In primary care, when patients over 40 years of age present with hip pain, the most common diagnosis is osteoarthritis (OA) [1, 2]. A combination of radiographic signs and clinical findings is usually recommended for confirming the diagnosis. But although approximately half demonstrate definite radiological signs of OA , radiographs are not recommended solely for just confirming the diagnosis. Thus, the clinical exam is of key importance . Clinical practice guidelines recommend assessment of range of motion (ROM) and muscle strength when adult patients present with hip pain  and the two clinical signs documented to correlate with hip OA besides pain are reduced ROM [5–8] and muscle strength [5, 8–11]. Reduced ROM is further documented as a clinical predictor for hip OA [2, 12] and in patients with mild symptomatic hip OA, specific ranges of reduced ROM are correlated with radiographic signs .
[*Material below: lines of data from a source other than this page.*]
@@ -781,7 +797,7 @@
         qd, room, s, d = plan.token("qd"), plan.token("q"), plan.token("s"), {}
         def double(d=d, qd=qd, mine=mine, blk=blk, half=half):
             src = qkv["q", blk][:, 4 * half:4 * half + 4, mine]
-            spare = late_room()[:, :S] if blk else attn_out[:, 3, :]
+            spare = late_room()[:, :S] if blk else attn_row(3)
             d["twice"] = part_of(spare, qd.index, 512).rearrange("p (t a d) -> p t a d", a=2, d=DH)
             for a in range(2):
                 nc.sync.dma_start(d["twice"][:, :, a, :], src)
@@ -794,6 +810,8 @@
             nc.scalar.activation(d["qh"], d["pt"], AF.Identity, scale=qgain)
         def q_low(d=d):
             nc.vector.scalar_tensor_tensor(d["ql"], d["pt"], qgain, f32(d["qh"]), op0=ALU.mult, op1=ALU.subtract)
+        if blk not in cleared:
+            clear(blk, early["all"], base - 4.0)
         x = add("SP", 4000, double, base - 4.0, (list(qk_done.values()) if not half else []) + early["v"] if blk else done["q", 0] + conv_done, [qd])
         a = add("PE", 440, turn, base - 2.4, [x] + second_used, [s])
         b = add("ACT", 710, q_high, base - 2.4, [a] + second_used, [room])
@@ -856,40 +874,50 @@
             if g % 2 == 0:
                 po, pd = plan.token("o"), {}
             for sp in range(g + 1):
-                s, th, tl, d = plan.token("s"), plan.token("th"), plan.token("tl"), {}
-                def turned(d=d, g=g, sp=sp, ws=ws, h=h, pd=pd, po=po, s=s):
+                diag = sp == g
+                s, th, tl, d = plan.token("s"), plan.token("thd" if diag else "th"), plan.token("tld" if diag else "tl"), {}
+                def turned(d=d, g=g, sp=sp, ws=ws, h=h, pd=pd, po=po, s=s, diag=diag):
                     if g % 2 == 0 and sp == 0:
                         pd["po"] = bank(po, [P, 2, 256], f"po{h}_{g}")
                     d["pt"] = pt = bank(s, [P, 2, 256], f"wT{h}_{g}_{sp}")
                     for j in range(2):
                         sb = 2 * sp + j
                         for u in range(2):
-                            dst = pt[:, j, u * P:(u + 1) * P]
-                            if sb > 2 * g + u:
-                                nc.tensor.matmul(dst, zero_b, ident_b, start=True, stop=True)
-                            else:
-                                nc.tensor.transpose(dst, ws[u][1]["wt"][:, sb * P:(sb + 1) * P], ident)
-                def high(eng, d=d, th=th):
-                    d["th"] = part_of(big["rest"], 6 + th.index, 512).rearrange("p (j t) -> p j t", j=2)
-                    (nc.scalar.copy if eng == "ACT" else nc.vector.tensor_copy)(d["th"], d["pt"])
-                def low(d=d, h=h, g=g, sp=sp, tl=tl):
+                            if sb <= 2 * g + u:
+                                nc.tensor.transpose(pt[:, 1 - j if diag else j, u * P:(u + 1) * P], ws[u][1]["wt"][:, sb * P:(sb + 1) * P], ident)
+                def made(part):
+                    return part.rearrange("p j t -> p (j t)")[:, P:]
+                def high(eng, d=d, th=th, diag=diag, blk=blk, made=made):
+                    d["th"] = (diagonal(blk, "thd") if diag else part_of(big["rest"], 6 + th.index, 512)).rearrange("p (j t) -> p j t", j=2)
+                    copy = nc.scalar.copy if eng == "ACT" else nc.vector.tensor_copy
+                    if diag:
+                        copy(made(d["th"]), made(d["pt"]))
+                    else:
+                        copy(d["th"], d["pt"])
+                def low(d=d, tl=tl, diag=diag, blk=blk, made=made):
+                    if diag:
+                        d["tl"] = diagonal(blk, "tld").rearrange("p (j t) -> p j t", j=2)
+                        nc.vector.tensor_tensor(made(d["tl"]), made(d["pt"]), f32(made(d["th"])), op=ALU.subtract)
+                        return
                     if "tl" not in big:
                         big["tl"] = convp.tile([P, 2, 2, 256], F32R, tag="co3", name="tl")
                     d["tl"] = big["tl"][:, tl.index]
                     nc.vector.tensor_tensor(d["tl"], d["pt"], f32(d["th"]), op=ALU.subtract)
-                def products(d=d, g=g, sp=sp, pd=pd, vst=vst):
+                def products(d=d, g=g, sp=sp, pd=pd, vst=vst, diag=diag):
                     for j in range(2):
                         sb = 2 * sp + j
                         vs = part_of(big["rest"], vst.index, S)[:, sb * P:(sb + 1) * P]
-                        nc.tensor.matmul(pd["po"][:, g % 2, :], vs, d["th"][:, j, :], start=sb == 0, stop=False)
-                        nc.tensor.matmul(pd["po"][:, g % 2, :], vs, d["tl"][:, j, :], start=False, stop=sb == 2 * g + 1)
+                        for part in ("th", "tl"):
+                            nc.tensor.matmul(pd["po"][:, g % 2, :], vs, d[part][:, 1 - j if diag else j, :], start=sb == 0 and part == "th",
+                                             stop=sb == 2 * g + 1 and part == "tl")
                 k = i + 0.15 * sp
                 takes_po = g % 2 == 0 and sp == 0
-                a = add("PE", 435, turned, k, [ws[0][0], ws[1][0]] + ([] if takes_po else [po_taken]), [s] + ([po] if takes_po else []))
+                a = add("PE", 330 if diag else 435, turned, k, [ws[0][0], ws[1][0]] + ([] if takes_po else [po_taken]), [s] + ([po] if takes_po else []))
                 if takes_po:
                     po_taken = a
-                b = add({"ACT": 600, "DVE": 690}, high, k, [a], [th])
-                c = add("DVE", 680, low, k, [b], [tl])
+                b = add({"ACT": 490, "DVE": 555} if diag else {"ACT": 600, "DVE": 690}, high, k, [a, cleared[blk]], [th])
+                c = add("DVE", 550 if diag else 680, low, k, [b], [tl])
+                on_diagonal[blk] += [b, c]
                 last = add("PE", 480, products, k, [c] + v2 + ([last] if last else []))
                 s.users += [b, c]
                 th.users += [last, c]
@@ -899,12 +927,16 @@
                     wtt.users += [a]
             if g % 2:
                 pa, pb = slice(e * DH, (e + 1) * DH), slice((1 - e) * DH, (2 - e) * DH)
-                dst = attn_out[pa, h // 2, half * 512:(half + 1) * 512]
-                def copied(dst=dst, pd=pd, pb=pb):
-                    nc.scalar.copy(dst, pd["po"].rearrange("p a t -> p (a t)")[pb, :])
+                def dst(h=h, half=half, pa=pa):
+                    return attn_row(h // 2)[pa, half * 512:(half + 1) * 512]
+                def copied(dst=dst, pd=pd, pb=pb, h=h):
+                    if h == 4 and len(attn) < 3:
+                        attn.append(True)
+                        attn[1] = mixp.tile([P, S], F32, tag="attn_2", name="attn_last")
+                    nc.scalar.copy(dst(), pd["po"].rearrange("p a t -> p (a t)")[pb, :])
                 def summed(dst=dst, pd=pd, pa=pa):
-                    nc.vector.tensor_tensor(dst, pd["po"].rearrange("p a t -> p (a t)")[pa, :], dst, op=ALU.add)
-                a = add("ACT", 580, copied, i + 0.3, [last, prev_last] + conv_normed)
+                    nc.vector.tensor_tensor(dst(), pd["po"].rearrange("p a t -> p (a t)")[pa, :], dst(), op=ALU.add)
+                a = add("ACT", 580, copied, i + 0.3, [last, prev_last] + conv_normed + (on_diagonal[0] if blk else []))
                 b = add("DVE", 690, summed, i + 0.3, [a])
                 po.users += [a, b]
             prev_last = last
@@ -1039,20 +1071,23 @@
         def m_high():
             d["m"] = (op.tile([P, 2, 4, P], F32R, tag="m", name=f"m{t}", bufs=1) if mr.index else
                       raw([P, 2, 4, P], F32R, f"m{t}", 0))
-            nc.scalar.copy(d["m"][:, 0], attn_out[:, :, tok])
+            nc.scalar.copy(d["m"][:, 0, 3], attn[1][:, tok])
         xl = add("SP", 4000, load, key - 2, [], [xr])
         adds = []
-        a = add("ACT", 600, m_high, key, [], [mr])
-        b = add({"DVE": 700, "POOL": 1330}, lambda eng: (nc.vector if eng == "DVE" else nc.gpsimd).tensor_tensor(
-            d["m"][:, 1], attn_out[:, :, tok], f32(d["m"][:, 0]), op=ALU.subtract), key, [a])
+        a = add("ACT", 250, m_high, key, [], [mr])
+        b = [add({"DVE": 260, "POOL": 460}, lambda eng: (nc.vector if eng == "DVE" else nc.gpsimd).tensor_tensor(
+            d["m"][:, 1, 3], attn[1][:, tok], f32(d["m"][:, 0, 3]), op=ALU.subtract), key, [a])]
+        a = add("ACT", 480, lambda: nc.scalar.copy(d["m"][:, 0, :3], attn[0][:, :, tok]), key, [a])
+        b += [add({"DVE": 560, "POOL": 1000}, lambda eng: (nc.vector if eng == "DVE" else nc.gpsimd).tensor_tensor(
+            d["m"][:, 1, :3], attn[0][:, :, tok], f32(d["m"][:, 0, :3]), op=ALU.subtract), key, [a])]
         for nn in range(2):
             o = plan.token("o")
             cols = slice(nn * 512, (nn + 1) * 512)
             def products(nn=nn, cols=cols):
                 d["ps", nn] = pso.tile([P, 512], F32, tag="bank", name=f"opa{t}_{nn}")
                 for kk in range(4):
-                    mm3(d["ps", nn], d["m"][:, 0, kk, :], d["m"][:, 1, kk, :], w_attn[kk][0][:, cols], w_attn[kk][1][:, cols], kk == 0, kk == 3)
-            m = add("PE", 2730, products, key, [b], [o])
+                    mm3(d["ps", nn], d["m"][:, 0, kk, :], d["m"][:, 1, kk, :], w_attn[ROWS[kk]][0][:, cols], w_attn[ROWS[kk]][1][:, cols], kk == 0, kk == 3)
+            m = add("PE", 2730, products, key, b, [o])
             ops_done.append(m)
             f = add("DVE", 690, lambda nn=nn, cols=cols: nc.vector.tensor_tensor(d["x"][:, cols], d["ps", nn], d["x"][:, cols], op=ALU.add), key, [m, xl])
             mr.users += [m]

A number of studies have evaluated the reliability of ROM and muscle strength measurements in patients with hip OA and reported moderate to excellent reliability [6, 7, 14–19]. But the presence of methodological issues raises questions about the external validity of these results. Equipment ill-suited for clinical practice has been used [7, 18] or the number of study subjects has been small, limiting the between-subject variation [6, 14, 16, 17]. Inappropriate correlation coefficients have been reported [14, 15] or reliability coefficients have been reported alone, ignoring agreement parameters [15, 17, 19]. Reliability coefficients indicate the procedure’s ability to discriminate between patients, whereas agreement parameters reflect error between repeated measurements [16, 17]. So, when measurements are used to assess change over time, agreement parameters should be reported .
Intra-rater reproducibility is commonly found to be more reliable than inter-rater reproducibility because between-rater variability is eliminated [21–23]. In clinical or research settings, intra-rater reproducibility could be adequate where only one rater performs the measurements, whereas inter-rater reproducibility is essential for clinicians when follow-up consultations on the same patient are performed by different clinicians or when clinicians have to agree on a diagnosis. Three studies have examined inter-rater reliability of ROM measurements on hip OA patients but none reported agreement parameters [16, 17, 24]. One study reported inter-rater reliability on muscle strength measurements in hip OA patients but agreement parameters were not reported . Only one study evaluating reproducibility among primary care clinicians has been identified .
Therefore, the primary purpose of this study was to assess the inter-rater reproducibility of passive ROM and muscle strength measurements in patients with unilateral hip OA among clinicians in both primary care and hospital secondary care. The secondary purpose was to assess the inter-rater reliability of the degree of clinical hip OA among the same clinicians based on findings of ROM and strength measurements.